What Is Rule 144?
Rule 144 is a regulation enforced by the U.S. Securities and Exchange Commission (SEC) that sets the conditions under which restricted, unregistered, and control securities can be sold or resold. Rule 144 provides an exemption from registration requirements to sell the securities through public markets if a number of specific conditions are met. The regulation applies to all types of sellers, in addition to issuers of securities, underwriters, and dealers.
- Rule 144 is a set of SEC guidelines outlining the sale of restricted or unregistered securities.
- Rule 144 also regulates transactions in securities held by controlling or majority shareholders
- In order to be freely transacted, Rule 144 mandates that five conditions must be satisfied, including a minimum holding period, quantity restrictions, and disclosure of the transaction.
Understanding Rule 144
Rule 144 regulates transactions dealing with restricted, unregistered, and control securities. These type of securities are typically acquired over-the-counter (OTC), through private sales, or constitute a controlling stake in an issuing company. Investors may acquire restricted securities through private placements or other stock benefit plans offered to a company’s employees. The SEC prohibits the resale of restricted, unregistered and control securities, unless they are registered with the SEC prior to their sale, or they are exempt from the registration requirements when five specific conditions are met.
Five Conditions for Resale of Rule 144 Securities
Five conditions must be met for restricted, unregistered and control securities to be sold or resold.
- First, the prescribed holding period must be met.

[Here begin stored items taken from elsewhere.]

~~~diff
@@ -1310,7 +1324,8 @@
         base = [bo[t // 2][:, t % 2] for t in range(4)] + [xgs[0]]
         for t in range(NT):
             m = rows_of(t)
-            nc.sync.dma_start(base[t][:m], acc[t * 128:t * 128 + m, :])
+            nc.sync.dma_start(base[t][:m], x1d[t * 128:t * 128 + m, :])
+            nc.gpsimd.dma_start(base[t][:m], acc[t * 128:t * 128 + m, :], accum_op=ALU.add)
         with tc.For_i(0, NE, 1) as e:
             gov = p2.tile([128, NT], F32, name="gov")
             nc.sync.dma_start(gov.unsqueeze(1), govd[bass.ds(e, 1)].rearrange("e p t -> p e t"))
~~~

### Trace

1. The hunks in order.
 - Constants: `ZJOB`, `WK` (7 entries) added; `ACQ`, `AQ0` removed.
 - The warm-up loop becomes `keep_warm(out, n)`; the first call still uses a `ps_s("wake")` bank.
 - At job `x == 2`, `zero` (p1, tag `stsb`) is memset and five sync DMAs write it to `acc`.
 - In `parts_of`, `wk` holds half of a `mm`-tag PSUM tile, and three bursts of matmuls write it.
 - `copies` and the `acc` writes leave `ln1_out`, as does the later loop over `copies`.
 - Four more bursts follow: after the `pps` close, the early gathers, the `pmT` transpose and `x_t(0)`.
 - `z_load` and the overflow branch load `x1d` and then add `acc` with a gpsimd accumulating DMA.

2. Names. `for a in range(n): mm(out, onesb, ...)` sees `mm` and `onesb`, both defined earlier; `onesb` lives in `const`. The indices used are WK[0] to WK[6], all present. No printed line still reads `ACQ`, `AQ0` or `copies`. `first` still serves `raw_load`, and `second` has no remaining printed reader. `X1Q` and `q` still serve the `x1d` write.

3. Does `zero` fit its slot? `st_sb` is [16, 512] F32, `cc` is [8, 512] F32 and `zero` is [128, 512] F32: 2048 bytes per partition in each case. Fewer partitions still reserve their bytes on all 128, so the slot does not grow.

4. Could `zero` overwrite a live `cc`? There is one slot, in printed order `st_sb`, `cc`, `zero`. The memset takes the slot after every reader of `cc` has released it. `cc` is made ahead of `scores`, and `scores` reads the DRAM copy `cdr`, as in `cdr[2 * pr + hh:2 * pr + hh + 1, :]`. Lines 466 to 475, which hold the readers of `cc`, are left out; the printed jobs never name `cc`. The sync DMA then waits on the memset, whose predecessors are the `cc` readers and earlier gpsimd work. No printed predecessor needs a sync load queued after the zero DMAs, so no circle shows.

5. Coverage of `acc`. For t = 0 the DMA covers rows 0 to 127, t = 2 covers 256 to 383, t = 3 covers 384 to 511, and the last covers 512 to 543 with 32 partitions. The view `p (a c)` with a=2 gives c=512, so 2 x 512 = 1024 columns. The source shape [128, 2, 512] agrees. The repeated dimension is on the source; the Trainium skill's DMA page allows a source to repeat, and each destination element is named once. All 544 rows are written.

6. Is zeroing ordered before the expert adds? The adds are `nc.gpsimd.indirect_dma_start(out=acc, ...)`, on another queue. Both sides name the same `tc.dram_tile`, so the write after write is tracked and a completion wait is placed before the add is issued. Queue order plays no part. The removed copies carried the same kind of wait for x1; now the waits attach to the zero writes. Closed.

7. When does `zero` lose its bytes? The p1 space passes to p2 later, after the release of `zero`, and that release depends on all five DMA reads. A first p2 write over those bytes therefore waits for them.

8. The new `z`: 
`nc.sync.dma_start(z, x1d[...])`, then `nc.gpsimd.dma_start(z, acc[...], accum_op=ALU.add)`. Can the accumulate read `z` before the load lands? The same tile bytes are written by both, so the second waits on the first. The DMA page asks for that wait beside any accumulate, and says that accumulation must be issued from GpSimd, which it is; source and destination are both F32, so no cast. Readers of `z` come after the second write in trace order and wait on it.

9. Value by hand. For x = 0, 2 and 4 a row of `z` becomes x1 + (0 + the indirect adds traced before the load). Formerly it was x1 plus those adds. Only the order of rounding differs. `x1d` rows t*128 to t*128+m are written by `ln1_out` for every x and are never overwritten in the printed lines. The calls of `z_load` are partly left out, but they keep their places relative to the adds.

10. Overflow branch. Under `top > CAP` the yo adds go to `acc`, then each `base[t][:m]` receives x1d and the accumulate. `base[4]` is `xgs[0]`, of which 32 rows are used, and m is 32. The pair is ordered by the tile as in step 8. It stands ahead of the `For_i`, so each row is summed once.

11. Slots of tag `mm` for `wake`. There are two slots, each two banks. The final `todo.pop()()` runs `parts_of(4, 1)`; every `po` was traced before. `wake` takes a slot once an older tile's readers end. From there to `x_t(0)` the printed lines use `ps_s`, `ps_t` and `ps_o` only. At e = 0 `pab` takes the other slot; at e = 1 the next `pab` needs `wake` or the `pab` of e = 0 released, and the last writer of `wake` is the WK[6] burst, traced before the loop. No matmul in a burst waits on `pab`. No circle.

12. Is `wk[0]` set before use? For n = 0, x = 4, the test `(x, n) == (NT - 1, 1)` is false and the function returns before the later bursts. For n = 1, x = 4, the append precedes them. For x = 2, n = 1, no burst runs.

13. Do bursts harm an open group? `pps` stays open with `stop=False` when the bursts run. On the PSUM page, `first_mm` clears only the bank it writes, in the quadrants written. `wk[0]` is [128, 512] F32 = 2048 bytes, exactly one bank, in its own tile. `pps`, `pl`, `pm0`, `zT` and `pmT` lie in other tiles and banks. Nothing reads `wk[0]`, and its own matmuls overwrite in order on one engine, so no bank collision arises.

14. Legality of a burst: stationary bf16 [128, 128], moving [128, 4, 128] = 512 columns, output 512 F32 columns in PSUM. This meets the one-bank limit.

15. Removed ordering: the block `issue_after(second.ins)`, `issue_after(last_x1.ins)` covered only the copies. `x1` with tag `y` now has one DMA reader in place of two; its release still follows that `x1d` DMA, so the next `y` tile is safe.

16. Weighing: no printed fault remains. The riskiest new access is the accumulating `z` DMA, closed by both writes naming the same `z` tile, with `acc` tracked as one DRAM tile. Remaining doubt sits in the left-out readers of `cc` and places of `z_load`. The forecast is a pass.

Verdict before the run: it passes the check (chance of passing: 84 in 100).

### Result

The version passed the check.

For a public company, the holding period is six months, and it begins from the date a holder purchased and fully paid for securities. For a company that does not have to make filings with the SEC, the holding period is one year. The holding period requirements apply primarily to restricted securities, while resale of control securities is subject to the other requirements under Rule 144.
- Second, there must be adequate current public information available to investors about a company, including historical financial statements, information about officers and directors, and a business description.
- Third, if a selling party is an affiliate of a company, he cannot resell more than 1% of the total outstanding shares during any three-month period. If a company’s stock is listed on a stock exchange, only the greater of 1% of total outstanding shares, or the average of the previous four-week trading volume can be sold. For over-the-counter stocks, only the 1% rule applies.
- Fourth, all of the normal trading conditions that apply to any trade must be met. In particular, brokers cannot solicit buy orders, and they are not allowed to receive commissions in excess of their normal rates.
- Finally, the SEC requires an affiliated seller to file a proposed sale notice, if the sale value exceeds $50,000 during any three-month period, or if there are more than 5,000 shares proposed for sale.
If the seller is not associated with the company that issued the shares and has owned the securities for more than one year, the seller does not have to meet any of the five conditions and can sell the securities without restrictions. Also, non-affiliated parties may sell their securities, if they held them for less than a year, but greater than six months, provided the current public information requirement is met.